Out of the corner of his eye he noticed Billy attempting to sneak away. Keen to reassert his position as the Terrifying One, he extended an arm and grabbed Billy by the collar.
‘You get back here!’ he bellowed, in a voice he was ashamed to realise was an attempt to impersonate the Terrifying Granny. He coughed, trying to remember what his own voice sounded like, and said, ‘Who was that girl? The one who ran away?’
‘I . . . I don’t know,’ replied Billy. ‘I think she must work for the police. She stole the lorry. I tried to stop her.’
Armitage gave Billy his are-you-lying? stare, so Billy gave Armitage a what-do-you-mean-lying-I’m-just-an-innocent-boy-who-always-does-what-he’s-told blink. Armitage gave Billy a you’re-not-as-innocent-as-you-look gaze which Billy met with a but-why-on-earth-would-I-disobey-you-my-beloved-step-father? shrug.
‘The police don’t work like that,’ snapped Armitage, giving his chin a menacing stroke. ‘But I think I know who does.’ He glanced at the spot where Granny had been moments earlier.
‘Who?’
‘She duped you. She was an infiltrator!’
‘An infilwhator?’
‘An infiltrator! She was sent to sabotage us!’
‘Sabowhat us?’
‘She was a spy! A double agent! A mole! A rat!’
‘A mole and a rat?’
‘She was working for someone, and whoever sent her knew that you were our weak point.’
‘Sent? By who?’
‘You don’t get to my position in the entertainment industry without making a fair few enemies along the way. But I think I know whose fingerprints were on this one.’
‘What do you mean?’
‘I’ll tell you another time. Right now we need to run for it.’
‘Am I still in trouble?’
‘Yes. Huge trouble. Enormous. I won’t say this again. No friends!’
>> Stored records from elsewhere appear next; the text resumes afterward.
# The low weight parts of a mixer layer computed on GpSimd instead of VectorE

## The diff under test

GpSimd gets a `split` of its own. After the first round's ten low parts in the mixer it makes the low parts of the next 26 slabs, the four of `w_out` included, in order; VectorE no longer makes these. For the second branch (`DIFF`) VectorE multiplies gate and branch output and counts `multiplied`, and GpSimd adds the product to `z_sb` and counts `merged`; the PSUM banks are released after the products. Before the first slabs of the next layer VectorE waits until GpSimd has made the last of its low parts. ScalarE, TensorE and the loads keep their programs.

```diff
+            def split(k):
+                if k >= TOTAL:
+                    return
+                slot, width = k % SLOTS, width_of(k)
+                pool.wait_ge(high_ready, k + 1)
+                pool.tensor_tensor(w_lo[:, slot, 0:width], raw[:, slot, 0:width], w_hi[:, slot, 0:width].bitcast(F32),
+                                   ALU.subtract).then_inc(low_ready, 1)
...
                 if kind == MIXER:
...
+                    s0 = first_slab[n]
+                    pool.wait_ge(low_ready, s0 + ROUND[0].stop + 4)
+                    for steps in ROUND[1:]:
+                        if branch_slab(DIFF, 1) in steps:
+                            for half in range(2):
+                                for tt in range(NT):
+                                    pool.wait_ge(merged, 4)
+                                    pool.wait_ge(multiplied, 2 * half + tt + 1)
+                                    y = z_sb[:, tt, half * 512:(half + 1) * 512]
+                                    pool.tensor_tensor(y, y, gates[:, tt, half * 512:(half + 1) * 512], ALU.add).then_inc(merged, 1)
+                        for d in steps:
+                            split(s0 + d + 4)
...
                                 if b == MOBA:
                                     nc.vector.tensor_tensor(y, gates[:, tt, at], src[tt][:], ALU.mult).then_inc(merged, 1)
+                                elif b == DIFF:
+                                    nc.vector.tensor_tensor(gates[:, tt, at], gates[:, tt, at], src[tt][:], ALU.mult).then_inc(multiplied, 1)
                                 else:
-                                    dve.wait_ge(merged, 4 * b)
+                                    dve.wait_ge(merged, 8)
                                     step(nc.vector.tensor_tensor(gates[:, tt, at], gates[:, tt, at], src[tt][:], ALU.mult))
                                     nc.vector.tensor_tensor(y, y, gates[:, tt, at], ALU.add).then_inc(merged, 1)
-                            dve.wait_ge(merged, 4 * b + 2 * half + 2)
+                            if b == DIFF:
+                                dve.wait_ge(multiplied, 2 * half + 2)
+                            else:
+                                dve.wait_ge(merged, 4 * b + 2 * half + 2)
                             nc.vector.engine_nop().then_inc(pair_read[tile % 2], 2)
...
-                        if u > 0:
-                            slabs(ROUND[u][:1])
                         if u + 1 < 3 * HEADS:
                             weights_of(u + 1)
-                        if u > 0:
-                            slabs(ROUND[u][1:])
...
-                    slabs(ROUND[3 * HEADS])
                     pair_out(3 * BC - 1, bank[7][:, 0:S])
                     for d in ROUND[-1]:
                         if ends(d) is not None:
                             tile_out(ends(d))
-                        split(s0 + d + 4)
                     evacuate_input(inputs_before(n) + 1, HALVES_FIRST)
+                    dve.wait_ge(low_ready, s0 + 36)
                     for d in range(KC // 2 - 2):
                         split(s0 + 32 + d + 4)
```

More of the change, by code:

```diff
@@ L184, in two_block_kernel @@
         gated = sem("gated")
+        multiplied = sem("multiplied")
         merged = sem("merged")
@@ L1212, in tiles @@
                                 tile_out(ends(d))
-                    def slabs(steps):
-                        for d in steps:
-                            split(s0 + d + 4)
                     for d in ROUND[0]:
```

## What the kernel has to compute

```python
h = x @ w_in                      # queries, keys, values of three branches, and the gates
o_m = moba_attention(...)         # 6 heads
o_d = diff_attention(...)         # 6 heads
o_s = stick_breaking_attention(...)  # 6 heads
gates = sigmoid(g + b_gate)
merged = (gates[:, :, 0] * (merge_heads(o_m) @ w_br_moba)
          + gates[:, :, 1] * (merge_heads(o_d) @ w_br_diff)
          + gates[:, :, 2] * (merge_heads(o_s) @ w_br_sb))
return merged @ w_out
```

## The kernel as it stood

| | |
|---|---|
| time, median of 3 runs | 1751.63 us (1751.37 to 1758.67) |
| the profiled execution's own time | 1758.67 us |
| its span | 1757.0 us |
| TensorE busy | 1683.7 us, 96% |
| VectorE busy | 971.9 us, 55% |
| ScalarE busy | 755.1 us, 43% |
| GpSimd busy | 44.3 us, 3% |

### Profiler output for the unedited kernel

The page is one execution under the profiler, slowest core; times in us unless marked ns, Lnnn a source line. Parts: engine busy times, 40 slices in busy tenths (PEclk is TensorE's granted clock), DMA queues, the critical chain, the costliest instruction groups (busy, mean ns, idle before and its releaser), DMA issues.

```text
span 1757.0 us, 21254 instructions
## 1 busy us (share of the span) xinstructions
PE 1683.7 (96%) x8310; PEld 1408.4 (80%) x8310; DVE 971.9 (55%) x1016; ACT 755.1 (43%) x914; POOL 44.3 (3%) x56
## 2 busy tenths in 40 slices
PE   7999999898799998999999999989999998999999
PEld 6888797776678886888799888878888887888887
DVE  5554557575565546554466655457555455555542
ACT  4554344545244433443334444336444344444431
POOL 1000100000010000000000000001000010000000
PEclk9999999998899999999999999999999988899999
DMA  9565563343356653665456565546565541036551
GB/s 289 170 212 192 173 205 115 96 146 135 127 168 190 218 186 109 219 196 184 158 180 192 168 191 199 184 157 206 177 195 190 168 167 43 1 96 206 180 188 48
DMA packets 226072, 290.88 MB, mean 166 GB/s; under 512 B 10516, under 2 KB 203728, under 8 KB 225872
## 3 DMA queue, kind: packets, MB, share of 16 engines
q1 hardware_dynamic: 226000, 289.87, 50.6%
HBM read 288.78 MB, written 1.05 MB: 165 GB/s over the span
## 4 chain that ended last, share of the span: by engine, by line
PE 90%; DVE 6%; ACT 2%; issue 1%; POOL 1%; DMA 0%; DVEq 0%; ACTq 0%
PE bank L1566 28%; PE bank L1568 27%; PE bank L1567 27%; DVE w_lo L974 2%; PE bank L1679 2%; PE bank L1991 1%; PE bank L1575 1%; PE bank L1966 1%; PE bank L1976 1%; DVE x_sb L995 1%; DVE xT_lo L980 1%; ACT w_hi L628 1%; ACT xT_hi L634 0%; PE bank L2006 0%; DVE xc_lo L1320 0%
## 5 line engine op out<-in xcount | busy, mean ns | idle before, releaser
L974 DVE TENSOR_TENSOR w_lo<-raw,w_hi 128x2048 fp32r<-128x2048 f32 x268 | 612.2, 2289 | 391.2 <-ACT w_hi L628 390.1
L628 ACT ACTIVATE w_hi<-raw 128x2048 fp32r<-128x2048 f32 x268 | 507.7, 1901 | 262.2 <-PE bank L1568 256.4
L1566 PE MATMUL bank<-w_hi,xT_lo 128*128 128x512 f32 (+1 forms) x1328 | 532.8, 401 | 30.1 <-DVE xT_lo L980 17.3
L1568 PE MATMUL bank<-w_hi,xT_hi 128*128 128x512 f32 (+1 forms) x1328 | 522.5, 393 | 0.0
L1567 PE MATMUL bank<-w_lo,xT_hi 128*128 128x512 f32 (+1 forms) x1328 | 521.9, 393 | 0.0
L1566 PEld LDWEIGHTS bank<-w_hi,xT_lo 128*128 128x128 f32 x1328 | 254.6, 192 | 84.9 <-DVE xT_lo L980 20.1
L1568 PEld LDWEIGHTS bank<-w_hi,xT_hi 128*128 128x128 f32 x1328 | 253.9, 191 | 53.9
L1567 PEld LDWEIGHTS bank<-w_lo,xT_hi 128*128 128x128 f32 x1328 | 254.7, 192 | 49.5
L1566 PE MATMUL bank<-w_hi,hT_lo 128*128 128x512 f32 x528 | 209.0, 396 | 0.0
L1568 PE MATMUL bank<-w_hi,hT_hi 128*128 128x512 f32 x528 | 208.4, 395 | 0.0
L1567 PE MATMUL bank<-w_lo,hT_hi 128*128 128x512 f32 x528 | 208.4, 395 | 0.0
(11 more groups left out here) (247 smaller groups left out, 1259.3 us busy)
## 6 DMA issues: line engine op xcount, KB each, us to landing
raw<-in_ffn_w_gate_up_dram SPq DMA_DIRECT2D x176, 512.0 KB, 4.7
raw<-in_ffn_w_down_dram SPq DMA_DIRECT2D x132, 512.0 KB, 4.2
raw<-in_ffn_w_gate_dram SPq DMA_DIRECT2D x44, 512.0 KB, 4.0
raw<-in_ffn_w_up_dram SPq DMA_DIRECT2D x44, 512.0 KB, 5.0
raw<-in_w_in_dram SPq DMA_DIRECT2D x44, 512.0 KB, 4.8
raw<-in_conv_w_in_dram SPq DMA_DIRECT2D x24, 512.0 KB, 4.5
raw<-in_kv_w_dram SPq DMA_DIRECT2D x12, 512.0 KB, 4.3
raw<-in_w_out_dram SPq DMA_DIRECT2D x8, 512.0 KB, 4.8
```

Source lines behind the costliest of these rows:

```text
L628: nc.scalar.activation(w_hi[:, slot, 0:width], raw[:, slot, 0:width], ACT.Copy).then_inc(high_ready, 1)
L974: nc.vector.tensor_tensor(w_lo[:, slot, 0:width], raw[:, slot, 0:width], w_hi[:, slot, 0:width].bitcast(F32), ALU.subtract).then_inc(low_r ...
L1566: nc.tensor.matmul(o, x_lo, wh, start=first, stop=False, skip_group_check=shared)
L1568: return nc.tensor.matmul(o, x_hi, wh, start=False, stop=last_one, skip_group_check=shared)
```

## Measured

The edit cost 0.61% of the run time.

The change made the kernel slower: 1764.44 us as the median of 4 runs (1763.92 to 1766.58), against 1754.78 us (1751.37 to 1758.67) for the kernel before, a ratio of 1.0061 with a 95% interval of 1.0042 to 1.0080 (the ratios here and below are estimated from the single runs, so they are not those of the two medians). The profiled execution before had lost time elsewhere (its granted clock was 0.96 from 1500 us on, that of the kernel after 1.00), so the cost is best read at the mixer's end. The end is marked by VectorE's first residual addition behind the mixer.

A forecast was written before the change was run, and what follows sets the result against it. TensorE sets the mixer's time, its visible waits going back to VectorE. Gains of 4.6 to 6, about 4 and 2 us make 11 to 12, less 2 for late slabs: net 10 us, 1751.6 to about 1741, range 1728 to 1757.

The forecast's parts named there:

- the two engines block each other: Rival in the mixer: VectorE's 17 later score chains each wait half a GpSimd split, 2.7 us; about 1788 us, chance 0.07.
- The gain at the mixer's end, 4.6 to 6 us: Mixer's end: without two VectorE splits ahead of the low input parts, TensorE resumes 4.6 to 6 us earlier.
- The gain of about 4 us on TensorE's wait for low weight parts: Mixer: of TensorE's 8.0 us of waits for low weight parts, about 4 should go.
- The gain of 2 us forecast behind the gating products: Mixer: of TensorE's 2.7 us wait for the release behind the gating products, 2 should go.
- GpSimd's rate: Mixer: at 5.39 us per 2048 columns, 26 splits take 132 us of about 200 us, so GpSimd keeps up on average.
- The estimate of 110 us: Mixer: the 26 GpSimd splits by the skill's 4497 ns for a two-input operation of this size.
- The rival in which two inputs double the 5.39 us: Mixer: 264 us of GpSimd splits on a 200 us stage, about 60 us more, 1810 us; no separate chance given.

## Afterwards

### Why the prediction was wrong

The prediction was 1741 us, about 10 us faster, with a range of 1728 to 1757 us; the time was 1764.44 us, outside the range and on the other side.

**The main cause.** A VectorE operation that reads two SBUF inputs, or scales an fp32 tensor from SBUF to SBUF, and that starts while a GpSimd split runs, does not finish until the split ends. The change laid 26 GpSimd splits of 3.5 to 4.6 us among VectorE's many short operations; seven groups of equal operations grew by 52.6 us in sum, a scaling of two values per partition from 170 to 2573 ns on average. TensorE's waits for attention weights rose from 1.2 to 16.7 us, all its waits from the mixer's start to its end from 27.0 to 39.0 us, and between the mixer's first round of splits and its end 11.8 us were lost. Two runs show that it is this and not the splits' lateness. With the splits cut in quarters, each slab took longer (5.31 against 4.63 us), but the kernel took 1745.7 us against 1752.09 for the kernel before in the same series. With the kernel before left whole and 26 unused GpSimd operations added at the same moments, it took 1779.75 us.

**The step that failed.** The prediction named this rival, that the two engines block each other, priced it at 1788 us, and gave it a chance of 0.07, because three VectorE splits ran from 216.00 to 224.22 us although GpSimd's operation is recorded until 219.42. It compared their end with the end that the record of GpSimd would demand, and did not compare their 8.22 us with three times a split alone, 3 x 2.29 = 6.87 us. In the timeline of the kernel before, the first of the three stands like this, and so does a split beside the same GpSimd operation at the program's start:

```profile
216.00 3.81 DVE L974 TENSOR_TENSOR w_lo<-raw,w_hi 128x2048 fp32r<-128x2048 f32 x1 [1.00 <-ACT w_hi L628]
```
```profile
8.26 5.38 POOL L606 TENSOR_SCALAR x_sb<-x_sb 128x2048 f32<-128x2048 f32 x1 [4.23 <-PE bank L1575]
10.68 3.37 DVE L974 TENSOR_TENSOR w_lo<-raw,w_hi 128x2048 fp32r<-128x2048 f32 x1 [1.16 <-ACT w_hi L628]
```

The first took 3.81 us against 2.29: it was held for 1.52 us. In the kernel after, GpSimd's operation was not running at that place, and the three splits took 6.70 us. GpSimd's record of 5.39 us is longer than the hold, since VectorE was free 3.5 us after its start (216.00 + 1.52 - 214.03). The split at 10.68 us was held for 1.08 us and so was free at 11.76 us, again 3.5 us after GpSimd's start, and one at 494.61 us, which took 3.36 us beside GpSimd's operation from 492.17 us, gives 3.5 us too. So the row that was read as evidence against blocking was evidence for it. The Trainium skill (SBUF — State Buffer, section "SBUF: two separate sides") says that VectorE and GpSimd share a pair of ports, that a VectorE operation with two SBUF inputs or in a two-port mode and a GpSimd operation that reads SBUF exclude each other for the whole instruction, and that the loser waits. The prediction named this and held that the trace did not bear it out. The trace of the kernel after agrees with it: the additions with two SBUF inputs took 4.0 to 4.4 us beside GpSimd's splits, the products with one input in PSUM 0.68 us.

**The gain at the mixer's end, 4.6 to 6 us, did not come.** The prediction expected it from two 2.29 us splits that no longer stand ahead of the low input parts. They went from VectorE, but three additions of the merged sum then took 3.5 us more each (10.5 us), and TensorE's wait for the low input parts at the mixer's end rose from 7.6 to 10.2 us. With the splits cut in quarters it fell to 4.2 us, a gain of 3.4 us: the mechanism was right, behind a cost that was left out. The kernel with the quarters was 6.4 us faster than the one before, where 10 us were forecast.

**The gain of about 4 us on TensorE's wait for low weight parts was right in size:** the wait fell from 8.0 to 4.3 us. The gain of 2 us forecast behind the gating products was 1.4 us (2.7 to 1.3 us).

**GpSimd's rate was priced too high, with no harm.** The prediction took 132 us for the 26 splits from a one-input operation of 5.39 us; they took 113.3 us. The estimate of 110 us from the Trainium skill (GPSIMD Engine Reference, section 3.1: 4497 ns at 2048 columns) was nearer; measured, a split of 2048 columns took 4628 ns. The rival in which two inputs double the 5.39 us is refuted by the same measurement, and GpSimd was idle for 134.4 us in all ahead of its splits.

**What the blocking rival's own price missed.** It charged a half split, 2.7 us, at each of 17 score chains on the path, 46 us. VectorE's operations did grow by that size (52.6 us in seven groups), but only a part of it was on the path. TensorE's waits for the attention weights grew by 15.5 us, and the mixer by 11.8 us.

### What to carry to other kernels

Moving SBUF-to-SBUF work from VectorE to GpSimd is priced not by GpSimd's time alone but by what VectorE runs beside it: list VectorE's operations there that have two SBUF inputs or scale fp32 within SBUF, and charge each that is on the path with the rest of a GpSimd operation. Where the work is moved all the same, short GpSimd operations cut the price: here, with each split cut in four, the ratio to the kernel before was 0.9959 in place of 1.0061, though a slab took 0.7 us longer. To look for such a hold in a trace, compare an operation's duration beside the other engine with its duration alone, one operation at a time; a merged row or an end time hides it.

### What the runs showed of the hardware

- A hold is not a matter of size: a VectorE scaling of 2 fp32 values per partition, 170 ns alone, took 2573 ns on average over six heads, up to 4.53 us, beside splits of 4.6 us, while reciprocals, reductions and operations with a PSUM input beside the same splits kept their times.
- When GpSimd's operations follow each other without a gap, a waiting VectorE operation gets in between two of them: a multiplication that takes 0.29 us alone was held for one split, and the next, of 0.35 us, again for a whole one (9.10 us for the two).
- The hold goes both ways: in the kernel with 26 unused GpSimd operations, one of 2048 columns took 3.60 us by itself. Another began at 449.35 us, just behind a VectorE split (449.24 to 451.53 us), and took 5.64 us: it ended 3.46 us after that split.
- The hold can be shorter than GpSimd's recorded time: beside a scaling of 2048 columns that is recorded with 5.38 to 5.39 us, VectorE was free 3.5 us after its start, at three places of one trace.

‘Because they could be mole-rats?’
‘Exactly. Trust no one. Except me.’
‘Except you?’
‘Except me.’
That night, the circus packed up. They had two departure routines. The usual one, where they stayed the night and carefully stowed everything where it belonged the next morning, and the emergency one, where they just pulled everything down, chucked it into the trucks any old how, and scarpered before it was light. If ever there was an occasion for Plan B, this was it.
Armitage contemplated rushing back to the thicket and grabbing his bag, but considered it too risky. Someone investigating the post office break-in might still come after them, and he couldn’t risk being caught with the booty.
Besides, he was a master of disguise. He could bide his time, wait until the coast was clear, then slip back into town unnoticed and retrieve the loot. That would be by far the safer option. As he drove away, through the night, Armitage contemplated his costume choices for the task. Travelling folk singer? Traffic warden? Sailor? Chimney sweep? So many options …
But he had to do it soon. What with wages to pay, animals to feed, vats of baby oil to purchase and costumes to dry clean, there was not much margin for error in the finances of Shank’s Impossible Circus. He needed that money.
His only fear was that he might bump into the stick-wielding granny again. There was something about her that bothered him, and not just her terrifying stare, either. He could have sworn he knew her from somewhere.
But where?
Armitage usually never felt safer, calmer, more manly, than when at the enormous wheel of his enormous lorry, but tonight the soothing effect of motorised bigness wasn’t working. Ever since setting off, his pulse had been irregular, his breathing had been short, his palms clammy, and his underpants strangely uncomfortable. Why? Because like an endlessly tolling bell, one awful word had been going round and round and round and round his head That word was dooooooooooooom!